Classification Models
Classification Models
Overview
Document classification or document categorization is a problem in library science, information science and computer science. The task is to assign a document to one or more classes or categories. This may be done "manually" or algorithmically.
EasyRPA includes implementation of both Single-label Classification and Multi-label Classification.
Let's see the difference of these two methods on a very simple example and assume that we have 3 categories of documents. No matter what type of classification is used, the model's response for a single document is always a vector of 3 values:
- Single-label classification - each category is assigned a value from 0 to 1; sum of all probabilities equals 1
- Multi-label classification - each category is assigned a value from 0 to 1 independently of the others; therefore, sum of all probabilities is in 0..3 range
For example, we classify articles by three categories: sports, business, press. An article about a sports magazine may potentially have the following score:
- Single-label classification - [sports = 0.3, business = 0.0, press = 0.7]
- Multi-label classification - [sports = 0.8, business = 0.0, press = 0.9]
Document Classification as a Pipeline
Taking a closer look at both processes, let's investigate what stages are part of each: model training and execution.
Model Training Process
Model training
This step of EasyRPA involves training the ML model using the provided training set. The system runs training for a specified number of iterations and selects the best model.
Process developer can specify the model type (single vs multi-label), the number of iterations, etc. using a configuration JSON file.
Package creation
The Spacy model comes packaged with configuration files and uploaded to the Nexus repo.
Classification Process
Model execution
The classification model is executed for a single document.
The result of model execution is a JSON with two sections
- scores section contains key-value pairs with category names and their probabilities
- categories section contains a single category, in case of single-label classification a list of categories whose probability is higher than set in the Document type Settings "scoreTreshold".
Model Training Configuration File
To train a Classification model you need to provide a JSON that defines configuration parameters for the training process.
Let's take a closer look at these configuration settings.
The developer can specify model settings in the configuration file. This file is required and has the following settings:
- ocr_fixes(list of objects)(optional) - values that should be replaced with other values are defined here. In the example below value "G4LD" will be replaced with the value "64LD".
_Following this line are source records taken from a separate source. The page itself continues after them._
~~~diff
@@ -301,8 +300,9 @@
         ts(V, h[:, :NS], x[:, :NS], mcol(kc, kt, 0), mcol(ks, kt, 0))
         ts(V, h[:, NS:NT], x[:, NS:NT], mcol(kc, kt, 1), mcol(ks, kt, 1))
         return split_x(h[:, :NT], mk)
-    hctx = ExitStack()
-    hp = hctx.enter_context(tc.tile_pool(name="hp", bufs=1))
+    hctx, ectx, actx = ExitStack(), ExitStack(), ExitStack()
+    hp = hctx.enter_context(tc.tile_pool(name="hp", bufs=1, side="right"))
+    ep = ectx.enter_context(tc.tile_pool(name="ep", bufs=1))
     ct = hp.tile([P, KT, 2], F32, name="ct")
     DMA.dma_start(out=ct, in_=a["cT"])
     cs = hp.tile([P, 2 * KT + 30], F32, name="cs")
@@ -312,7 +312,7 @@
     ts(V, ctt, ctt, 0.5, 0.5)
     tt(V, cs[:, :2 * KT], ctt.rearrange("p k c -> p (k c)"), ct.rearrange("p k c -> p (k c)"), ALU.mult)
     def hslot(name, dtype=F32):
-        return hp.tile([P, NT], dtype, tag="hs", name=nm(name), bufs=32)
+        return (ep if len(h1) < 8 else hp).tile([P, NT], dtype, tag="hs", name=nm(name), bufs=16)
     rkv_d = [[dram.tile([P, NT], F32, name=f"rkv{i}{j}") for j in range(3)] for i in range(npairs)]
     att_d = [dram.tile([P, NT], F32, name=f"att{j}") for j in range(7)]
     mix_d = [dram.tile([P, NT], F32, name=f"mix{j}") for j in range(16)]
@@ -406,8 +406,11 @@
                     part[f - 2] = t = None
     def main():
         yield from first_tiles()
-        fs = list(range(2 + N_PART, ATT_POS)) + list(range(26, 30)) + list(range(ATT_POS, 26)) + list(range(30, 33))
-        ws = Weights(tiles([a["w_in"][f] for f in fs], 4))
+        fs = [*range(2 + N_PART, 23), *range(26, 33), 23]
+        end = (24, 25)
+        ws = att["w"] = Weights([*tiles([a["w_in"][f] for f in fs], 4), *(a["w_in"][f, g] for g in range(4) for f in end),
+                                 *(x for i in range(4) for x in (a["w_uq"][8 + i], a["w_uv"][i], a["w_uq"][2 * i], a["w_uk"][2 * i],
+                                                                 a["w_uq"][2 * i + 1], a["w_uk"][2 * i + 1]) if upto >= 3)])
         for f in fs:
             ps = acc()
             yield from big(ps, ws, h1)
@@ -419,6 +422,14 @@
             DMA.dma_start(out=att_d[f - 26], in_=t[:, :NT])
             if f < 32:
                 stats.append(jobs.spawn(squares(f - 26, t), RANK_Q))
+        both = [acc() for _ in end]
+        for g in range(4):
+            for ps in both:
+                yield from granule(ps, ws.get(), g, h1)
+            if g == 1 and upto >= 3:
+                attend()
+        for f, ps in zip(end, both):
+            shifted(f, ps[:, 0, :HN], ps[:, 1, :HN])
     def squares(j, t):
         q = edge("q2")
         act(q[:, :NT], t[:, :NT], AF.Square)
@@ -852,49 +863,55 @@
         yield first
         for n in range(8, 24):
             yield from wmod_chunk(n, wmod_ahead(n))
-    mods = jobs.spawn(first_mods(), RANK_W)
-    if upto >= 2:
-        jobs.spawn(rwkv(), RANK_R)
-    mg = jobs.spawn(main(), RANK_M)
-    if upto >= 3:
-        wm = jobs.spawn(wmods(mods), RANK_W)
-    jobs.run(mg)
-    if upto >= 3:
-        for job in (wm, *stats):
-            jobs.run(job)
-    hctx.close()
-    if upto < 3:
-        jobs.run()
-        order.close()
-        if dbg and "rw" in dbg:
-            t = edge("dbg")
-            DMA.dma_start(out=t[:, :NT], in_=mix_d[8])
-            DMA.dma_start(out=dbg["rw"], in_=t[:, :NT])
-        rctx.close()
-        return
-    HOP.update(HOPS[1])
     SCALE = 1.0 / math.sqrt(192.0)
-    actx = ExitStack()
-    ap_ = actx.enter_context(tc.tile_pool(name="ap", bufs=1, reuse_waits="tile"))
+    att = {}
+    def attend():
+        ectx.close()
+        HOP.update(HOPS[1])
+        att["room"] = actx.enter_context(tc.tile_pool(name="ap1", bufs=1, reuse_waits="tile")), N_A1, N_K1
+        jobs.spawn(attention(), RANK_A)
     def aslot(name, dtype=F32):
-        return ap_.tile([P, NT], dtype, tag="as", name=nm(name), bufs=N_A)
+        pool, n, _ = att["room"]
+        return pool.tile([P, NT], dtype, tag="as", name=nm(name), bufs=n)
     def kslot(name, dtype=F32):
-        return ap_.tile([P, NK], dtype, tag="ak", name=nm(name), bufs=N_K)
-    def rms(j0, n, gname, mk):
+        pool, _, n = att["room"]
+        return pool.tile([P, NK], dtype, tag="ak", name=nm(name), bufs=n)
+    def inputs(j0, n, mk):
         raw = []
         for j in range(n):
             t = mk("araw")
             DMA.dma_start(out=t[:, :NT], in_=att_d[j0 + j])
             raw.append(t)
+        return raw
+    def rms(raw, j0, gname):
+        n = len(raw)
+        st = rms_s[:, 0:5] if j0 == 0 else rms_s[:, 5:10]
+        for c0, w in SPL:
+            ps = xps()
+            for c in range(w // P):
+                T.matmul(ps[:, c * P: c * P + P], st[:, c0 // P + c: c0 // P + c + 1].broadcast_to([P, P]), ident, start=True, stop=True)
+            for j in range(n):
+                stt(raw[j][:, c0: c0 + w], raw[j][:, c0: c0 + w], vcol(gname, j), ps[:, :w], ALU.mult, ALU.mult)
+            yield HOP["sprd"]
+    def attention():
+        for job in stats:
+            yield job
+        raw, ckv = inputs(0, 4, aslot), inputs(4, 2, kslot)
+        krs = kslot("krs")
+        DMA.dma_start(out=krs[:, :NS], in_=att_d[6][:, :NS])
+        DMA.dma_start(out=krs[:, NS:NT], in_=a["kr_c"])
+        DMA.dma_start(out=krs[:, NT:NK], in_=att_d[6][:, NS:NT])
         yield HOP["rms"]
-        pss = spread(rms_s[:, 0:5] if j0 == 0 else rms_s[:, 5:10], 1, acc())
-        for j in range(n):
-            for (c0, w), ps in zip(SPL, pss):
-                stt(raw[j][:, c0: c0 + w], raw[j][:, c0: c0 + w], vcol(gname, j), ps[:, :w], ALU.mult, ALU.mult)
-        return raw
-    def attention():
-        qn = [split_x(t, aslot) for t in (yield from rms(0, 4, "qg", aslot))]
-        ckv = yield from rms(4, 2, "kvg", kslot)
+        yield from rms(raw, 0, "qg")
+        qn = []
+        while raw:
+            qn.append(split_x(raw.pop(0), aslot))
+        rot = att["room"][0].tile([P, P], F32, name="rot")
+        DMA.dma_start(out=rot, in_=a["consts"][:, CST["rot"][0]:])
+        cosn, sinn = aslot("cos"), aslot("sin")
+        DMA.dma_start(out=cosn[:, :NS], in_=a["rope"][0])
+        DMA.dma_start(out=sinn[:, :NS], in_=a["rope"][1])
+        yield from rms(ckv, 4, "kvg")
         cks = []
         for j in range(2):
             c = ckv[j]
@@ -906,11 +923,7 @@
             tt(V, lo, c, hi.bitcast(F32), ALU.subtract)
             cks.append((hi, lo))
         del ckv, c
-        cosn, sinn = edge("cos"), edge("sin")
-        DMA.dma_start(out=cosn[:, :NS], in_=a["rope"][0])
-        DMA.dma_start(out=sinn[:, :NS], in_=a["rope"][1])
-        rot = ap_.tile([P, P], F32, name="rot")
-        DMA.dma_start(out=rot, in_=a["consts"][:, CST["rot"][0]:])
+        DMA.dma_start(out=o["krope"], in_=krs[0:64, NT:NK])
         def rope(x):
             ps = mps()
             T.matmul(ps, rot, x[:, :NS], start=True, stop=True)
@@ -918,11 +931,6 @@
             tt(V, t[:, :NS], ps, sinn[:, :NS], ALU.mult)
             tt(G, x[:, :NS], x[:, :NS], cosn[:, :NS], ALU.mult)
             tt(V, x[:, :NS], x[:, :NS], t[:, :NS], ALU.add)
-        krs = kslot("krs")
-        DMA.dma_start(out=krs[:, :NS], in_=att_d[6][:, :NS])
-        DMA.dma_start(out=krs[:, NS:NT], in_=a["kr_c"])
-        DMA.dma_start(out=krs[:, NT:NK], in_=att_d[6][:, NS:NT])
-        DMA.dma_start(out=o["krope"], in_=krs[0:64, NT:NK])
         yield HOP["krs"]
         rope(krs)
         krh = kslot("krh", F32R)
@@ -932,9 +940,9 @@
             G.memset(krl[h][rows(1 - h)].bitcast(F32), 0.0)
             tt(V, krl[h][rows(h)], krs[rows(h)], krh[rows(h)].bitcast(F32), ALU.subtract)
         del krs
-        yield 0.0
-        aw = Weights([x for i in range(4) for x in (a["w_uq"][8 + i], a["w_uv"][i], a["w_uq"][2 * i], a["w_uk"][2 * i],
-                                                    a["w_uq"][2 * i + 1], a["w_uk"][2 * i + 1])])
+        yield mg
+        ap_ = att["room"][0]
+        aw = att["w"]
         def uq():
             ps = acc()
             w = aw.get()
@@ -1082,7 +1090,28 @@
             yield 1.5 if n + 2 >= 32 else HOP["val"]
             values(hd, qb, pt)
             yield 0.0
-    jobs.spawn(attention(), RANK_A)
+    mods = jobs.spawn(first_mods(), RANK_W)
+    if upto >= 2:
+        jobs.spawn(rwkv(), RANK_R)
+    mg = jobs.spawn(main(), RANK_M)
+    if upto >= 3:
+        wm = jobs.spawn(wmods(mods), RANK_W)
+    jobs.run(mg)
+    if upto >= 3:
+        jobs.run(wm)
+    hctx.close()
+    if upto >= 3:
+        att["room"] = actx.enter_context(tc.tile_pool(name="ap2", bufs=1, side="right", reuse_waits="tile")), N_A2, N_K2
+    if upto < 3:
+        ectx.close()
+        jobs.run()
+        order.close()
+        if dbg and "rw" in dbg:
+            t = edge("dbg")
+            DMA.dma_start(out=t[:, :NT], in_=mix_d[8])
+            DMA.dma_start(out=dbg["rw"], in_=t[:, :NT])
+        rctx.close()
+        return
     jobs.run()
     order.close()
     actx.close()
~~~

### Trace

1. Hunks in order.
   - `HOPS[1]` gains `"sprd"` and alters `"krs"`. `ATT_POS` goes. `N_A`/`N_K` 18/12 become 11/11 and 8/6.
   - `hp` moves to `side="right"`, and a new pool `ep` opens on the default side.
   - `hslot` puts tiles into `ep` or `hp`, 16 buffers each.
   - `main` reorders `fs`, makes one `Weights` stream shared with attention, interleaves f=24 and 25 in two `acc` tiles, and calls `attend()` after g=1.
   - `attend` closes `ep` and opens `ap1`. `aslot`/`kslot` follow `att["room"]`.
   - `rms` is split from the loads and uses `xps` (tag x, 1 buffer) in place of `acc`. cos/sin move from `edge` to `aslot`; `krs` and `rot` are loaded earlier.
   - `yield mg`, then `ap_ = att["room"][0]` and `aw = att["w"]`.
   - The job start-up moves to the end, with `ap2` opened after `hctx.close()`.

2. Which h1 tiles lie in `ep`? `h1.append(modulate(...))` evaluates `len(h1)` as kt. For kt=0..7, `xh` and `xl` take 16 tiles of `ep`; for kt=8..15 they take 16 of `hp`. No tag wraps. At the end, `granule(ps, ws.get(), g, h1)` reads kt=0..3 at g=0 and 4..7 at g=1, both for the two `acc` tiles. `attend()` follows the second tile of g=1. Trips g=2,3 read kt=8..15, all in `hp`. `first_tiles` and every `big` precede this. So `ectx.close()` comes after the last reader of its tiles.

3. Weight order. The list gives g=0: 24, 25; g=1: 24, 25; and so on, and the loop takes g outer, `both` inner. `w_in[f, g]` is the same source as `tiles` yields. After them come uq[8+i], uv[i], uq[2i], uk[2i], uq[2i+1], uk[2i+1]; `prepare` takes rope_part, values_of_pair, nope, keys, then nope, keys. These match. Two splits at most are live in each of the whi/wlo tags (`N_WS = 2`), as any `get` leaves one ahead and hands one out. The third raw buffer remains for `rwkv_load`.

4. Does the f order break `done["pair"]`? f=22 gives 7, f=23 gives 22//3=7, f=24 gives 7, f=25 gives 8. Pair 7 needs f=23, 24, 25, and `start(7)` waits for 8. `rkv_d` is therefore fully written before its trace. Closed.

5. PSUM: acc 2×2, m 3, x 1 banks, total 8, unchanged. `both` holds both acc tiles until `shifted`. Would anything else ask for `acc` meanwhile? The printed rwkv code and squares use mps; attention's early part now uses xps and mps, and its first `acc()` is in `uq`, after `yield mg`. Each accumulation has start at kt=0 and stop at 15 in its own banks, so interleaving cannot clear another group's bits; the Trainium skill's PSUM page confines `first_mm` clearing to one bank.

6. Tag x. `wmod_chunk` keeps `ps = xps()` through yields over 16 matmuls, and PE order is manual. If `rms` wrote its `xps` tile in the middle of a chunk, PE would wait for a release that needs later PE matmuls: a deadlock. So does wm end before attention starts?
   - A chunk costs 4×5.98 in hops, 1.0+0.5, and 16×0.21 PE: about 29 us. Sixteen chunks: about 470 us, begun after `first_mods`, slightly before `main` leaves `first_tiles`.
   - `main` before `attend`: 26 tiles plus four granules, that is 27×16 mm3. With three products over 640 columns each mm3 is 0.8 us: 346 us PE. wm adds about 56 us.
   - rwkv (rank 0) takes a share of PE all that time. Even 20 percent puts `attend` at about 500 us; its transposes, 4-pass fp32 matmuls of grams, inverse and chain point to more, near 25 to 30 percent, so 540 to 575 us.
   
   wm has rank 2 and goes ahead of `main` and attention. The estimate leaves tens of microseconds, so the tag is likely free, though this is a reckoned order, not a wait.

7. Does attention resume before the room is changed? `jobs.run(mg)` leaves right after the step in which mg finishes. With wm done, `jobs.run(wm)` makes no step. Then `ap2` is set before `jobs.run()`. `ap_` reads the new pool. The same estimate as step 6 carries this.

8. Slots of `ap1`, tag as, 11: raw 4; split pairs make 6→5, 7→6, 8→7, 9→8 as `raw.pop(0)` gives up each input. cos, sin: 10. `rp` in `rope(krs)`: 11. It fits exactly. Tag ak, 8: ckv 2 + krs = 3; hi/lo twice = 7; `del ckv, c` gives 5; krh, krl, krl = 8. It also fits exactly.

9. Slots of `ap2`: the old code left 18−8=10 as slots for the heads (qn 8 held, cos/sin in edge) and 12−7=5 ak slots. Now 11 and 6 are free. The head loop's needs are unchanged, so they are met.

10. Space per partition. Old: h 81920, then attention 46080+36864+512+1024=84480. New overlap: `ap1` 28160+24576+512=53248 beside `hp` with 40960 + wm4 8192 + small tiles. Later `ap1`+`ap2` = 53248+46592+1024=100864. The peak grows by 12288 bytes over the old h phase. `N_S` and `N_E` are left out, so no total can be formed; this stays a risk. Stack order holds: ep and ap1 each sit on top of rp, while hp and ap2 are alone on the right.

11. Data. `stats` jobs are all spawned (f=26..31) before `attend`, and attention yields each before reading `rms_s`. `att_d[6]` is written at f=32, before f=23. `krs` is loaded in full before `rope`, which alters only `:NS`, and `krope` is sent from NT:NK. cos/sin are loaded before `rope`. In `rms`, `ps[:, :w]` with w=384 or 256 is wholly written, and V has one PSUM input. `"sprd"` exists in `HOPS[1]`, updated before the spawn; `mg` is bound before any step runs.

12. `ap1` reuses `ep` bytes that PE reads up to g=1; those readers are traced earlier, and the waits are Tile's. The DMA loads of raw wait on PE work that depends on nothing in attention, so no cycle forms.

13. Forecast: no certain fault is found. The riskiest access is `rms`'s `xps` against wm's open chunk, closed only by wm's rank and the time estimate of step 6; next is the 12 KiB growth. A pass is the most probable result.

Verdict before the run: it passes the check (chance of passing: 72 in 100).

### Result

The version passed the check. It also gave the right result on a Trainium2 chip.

- trainer_name(string)(required) - a python artifact that produces model packages for processing with a specific model type. There are two modules in it: a module for training on tagged data and generating a trained model package, and a module for downloading the trained model from the Nexus or from the cache and running it on the input data. Please, refer to Out of the box CL models and Out of the box CLHTML models for more details.
- trainer_version(string)(required) - a trainer version. Please, refer to Out of the box CL models and Out of the box CLHTML models for more details.
- trainer_description(string)(required) - a trainer description.
- single_label(boolean)(optional) - the type of classification model (multi-label or single-label classification). The default value is 'true'.
- lang(string)(optional) - the language of input data. The default value is 'en'.
- lemmatization(boolean)(optional) - technique which is used to reduce words to a normalized form. In lemmatization, the transformation uses a pre-trained spacy models components (part-of-speech, context, normalization table) to map different variants of a word back to its root format. So, with this approach, we are able to reduce non trivial inflections such as “is”, “was”, “were” back to the root “be”. Lemmatization can potentially increase the quality of the classification model. The default value is 'false'.
- iterations(number)(optional) - number of iterations of model training on a given training set. The default value is '30'.
- categories(list of strings)(optional) - the categories to which a document can belong.